• _HOW TO COMPLETE THIS TASK_
All records that follow are to be output exactly.

Dataset items

━━━━━━━━

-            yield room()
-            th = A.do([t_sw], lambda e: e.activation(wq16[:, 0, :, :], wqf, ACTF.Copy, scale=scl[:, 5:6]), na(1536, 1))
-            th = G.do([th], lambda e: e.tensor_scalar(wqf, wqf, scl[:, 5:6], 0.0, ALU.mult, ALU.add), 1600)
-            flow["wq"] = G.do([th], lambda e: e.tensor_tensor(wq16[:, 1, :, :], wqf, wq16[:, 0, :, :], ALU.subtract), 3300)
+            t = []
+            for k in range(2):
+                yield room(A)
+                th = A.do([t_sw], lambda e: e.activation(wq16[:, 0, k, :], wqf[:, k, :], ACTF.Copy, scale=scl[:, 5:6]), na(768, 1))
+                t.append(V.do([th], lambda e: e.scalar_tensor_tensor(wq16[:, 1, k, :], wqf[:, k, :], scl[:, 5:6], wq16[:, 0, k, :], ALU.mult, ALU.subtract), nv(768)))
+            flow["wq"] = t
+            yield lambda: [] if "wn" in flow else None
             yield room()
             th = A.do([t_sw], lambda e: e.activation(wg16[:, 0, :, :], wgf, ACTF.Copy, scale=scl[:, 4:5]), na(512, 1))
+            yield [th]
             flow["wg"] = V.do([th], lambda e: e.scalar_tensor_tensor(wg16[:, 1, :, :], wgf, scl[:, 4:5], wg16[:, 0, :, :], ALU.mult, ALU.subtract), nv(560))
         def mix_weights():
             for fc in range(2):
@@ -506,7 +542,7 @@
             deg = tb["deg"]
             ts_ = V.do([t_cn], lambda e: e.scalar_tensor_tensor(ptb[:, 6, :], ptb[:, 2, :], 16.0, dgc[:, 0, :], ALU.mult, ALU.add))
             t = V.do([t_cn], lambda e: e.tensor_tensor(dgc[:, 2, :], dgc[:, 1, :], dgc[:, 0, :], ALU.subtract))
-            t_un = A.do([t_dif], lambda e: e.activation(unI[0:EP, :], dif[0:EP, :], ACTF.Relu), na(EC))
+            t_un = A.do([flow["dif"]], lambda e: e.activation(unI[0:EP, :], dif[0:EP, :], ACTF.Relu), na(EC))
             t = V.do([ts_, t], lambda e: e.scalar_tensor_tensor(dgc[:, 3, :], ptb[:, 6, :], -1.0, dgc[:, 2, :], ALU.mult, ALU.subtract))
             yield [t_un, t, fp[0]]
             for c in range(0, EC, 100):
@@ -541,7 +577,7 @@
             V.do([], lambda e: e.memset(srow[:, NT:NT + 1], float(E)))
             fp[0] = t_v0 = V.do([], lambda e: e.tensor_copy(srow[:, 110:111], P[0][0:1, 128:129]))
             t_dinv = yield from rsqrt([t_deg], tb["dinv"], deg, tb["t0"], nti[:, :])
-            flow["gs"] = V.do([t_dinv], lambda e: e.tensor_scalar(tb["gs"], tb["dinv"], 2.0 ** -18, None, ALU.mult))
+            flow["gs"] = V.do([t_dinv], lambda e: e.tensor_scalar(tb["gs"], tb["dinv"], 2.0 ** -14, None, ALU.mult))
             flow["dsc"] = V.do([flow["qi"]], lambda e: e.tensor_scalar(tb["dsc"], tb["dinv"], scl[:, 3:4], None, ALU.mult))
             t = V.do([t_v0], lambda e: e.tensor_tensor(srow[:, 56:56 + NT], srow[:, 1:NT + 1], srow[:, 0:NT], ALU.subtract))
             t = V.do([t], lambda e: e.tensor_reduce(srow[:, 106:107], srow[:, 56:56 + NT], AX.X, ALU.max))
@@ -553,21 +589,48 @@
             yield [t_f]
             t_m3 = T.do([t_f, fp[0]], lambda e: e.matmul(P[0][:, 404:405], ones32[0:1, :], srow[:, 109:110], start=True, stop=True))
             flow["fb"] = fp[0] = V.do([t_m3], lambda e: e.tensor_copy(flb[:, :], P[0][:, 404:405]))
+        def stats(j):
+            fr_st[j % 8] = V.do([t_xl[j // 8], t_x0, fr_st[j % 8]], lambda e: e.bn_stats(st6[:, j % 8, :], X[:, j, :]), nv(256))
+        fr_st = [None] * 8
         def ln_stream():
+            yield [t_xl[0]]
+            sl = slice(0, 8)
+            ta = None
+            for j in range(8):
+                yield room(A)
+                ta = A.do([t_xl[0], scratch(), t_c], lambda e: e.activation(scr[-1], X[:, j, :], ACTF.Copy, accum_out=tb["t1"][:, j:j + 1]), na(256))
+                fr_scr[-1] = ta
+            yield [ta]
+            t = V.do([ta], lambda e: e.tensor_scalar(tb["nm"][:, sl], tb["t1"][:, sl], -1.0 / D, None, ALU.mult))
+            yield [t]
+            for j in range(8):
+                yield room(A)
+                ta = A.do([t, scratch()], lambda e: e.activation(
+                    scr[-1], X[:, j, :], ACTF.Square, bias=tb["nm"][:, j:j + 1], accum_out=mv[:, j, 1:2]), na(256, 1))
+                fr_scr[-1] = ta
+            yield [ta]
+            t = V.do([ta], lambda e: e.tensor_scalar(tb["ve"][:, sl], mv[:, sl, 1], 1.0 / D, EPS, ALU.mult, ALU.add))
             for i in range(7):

━━━━━━━━

• _THE COMPLETED TASK_
-            yield room()
-            th = A.do([t_sw], lambda e: e.activation(wq16[:, 0, :, :], wqf, ACTF.Copy, scale=scl[:, 5:6]), na(1536, 1))
-            th = G.do([th], lambda e: e.tensor_scalar(wqf, wqf, scl[:, 5:6], 0.0, ALU.mult, ALU.add), 1600)
-            flow["wq"] = G.do([th], lambda e: e.tensor_tensor(wq16[:, 1, :, :], wqf, wq16[:, 0, :, :], ALU.subtract), 3300)
+            t = []
+            for k in range(2):
+                yield room(A)
+                th = A.do([t_sw], lambda e: e.activation(wq16[:, 0, k, :], wqf[:, k, :], ACTF.Copy, scale=scl[:, 5:6]), na(768, 1))
+                t.append(V.do([th], lambda e: e.scalar_tensor_tensor(wq16[:, 1, k, :], wqf[:, k, :], scl[:, 5:6], wq16[:, 0, k, :], ALU.mult, ALU.subtract), nv(768)))
+            flow["wq"] = t
+            yield lambda: [] if "wn" in flow else None
             yield room()
             th = A.do([t_sw], lambda e: e.activation(wg16[:, 0, :, :], wgf, ACTF.Copy, scale=scl[:, 4:5]), na(512, 1))
+            yield [th]
             flow["wg"] = V.do([th], lambda e: e.scalar_tensor_tensor(wg16[:, 1, :, :], wgf, scl[:, 4:5], wg16[:, 0, :, :], ALU.mult, ALU.subtract), nv(560))
         def mix_weights():
             for fc in range(2):
@@ -506,7 +542,7 @@
             deg = tb["deg"]
             ts_ = V.do([t_cn], lambda e: e.scalar_tensor_tensor(ptb[:, 6, :], ptb[:, 2, :], 16.0, dgc[:, 0, :], ALU.mult, ALU.add))
             t = V.do([t_cn], lambda e: e.tensor_tensor(dgc[:, 2, :], dgc[:, 1, :], dgc[:, 0, :], ALU.subtract))
-            t_un = A.do([t_dif], lambda e: e.activation(unI[0:EP, :], dif[0:EP, :], ACTF.Relu), na(EC))
+            t_un = A.do([flow["dif"]], lambda e: e.activation(unI[0:EP, :], dif[0:EP, :], ACTF.Relu), na(EC))
             t = V.do([ts_, t], lambda e: e.scalar_tensor_tensor(dgc[:, 3, :], ptb[:, 6, :], -1.0, dgc[:, 2, :], ALU.mult, ALU.subtract))
             yield [t_un, t, fp[0]]
             for c in range(0, EC, 100):
@@ -541,7 +577,7 @@
             V.do([], lambda e: e.memset(srow[:, NT:NT + 1], float(E)))
             fp[0] = t_v0 = V.do([], lambda e: e.tensor_copy(srow[:, 110:111], P[0][0:1, 128:129]))
             t_dinv = yield from rsqrt([t_deg], tb["dinv"], deg, tb["t0"], nti[:, :])
-            flow["gs"] = V.do([t_dinv], lambda e: e.tensor_scalar(tb["gs"], tb["dinv"], 2.0 ** -18, None, ALU.mult))
+            flow["gs"] = V.do([t_dinv], lambda e: e.tensor_scalar(tb["gs"], tb["dinv"], 2.0 ** -14, None, ALU.mult))
             flow["dsc"] = V.do([flow["qi"]], lambda e: e.tensor_scalar(tb["dsc"], tb["dinv"], scl[:, 3:4], None, ALU.mult))
             t = V.do([t_v0], lambda e: e.tensor_tensor(srow[:, 56:56 + NT], srow[:, 1:NT + 1], srow[:, 0:NT], ALU.subtract))
             t = V.do([t], lambda e: e.tensor_reduce(srow[:, 106:107], srow[:, 56:56 + NT], AX.X, ALU.max))
@@ -553,21 +589,48 @@
             yield [t_f]
             t_m3 = T.do([t_f, fp[0]], lambda e: e.matmul(P[0][:, 404:405], ones32[0:1, :], srow[:, 109:110], start=True, stop=True))
             flow["fb"] = fp[0] = V.do([t_m3], lambda e: e.tensor_copy(flb[:, :], P[0][:, 404:405]))
+        def stats(j):
+            fr_st[j % 8] = V.do([t_xl[j // 8], t_x0, fr_st[j % 8]], lambda e: e.bn_stats(st6[:, j % 8, :], X[:, j, :]), nv(256))
+        fr_st = [None] * 8
         def ln_stream():
+            yield [t_xl[0]]
+            sl = slice(0, 8)
+            ta = None
+            for j in range(8):
+                yield room(A)
+                ta = A.do([t_xl[0], scratch(), t_c], lambda e: e.activation(scr[-1], X[:, j, :], ACTF.Copy, accum_out=tb["t1"][:, j:j + 1]), na(256))
+                fr_scr[-1] = ta
+            yield [ta]
+            t = V.do([ta], lambda e: e.tensor_scalar(tb["nm"][:, sl], tb["t1"][:, sl], -1.0 / D, None, ALU.mult))
+            yield [t]
+            for j in range(8):
+                yield room(A)
+                ta = A.do([t, scratch()], lambda e: e.activation(
+                    scr[-1], X[:, j, :], ACTF.Square, bias=tb["nm"][:, j:j + 1], accum_out=mv[:, j, 1:2]), na(256, 1))
+                fr_scr[-1] = ta
+            yield [ta]
+            t = V.do([ta], lambda e: e.tensor_scalar(tb["ve"][:, sl], mv[:, sl, 1], 1.0 / D, EPS, ALU.mult, ALU.add))
             for i in range(7):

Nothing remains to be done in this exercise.